Reluctantly, she offered, “This neat freak stuff is new. Before she moved in with Bill, Allison’s house was always a mess. None of this feels like her. It doesn’t feel like anybody.”

“You mean devoid of any personality?”

“More than that. She was working her PI job. Consulting with Clayville PD. Bill works full-time. Mandy’s at school all day, then she usually goes to a friend’s house after. The car and house are spotless. Allison must’ve spent all her free time cleaning.”

“A lot of abusers reinforce stereotypical gender roles as acontrol mechanism. They hold the victim up to a standard she can’t meet, then gaslight her into believing other women are doing a better job.”

Emmy felt like a thundercloud had moved into her chest. Jonah had done the same thing to her. The house was never clean enough. She never looked nice enough. She was a bad cook. A bad mother. There was always some magical woman who effortlessly did it all.

She said, “All right, Dr. Archer. Give me one of your famous lectures. What else do abusers do?”

Jude raised an eyebrow, but that was all the protest she offered. “He destroys things he knows she cares about. Photographs, family heirlooms, plants.”

Emmy was pretty good at destroying her own plants. “What else?”

“Creates social isolation. Controls where she goes, who she spends time with, what she reads, what she watches on television, listens to on the radio, posts online.”

“Allison’s Facebook page hasn’t been updated in five years. I couldn’t find her on any other socials.” Emmy went to the keypad on the side of the garage door, punched in the code Sherry had found written on a card inside a kitchen drawer. “What else?”

“Humiliates her for having hobbies and interests. Expresses jealousy for time she’s engaged in self-care. Makes all the decisions for her under the guise of caring. Lets her make small decisions and ridicules her for her choices.”

Emmy mumbled a curse under her breath as she walked into the garage. That last part had pretty much encapsulated her marriage. She’d let Jonah handle their finances even though he barely worked, which was how she and Cole would’ve ended up homeless but for her parents.

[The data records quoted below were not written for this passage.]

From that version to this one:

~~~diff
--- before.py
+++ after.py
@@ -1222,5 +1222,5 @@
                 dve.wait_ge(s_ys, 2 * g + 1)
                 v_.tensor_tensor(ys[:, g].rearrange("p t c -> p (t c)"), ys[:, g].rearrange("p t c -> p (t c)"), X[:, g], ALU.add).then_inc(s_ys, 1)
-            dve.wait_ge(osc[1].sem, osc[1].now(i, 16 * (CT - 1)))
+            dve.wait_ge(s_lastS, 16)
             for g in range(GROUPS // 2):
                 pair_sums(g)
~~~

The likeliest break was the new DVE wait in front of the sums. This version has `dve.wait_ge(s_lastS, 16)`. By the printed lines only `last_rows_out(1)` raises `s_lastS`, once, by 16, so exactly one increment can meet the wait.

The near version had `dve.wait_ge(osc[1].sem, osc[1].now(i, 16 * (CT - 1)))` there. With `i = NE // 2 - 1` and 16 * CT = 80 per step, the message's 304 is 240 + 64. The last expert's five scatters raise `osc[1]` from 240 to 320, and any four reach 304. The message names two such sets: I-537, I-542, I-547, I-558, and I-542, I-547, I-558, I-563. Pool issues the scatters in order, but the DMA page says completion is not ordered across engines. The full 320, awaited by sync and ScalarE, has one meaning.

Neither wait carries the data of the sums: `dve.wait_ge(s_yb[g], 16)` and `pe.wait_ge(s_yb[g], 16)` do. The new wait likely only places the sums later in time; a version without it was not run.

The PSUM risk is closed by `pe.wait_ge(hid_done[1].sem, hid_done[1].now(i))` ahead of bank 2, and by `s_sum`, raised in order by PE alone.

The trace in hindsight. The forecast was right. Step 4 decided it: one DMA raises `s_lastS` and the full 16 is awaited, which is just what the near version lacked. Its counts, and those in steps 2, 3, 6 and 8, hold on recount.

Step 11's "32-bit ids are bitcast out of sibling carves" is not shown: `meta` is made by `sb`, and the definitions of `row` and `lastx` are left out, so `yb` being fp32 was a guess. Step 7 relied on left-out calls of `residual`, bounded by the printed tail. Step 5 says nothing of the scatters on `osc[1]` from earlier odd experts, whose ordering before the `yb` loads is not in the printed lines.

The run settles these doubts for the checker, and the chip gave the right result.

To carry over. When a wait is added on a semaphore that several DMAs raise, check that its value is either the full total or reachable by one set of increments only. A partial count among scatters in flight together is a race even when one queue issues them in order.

It was a wonder Hannah had held her tongue as long as she did.

“Now that you’ve got me thinking about Bill, have you considered the possibility that Allison put the tracker in Mandy’s shoe?”

Emmy felt like her head was spinning. “Why would she do that?”

“Because Bill would’ve limited the easier options. It’s calledDigital Coercive Control: using the internet or electronic devices to control, harass, frighten or monitor the victim.”

Emmy watched Jude walk into the garage. She looked around the space, probably searching for clues into Bill’s psyche.

“He probably monitored Wi-Fi access and locked Allison out of passwords. That’s why she couldn’t put up cameras to monitor Mandy’s interactions with Woody. The family likely used some form of location-sharing app on their phones, but Bill would punish Allison by excluding her. Mandy doesn’t have a car, so Allison couldn’t track her that way. An AirTag would send a notification to Mandy’s phone. The shoe tracker was the only way Allison could keep up with her daughter without Bill’s permission.”

Emmy remembered the personal hell of trying to extricate Cole from Jonah’s family sharing plan. “I asked Bill if he had Life360 on his phone, but he told me he didn’t.”

“It’s illegal to lie to a police officer.”

“I’d need a warrant for his phone to prove he lied, and I can’t prove he lied without the phone.” Emmy thought of something else. “Allison would need an app to access the tracker.”

“Where are you on cracking the password on her phone?”

“In line at the GBI behind a thousand other police agencies who urgently need to get into a victim’s or suspect’s phone.”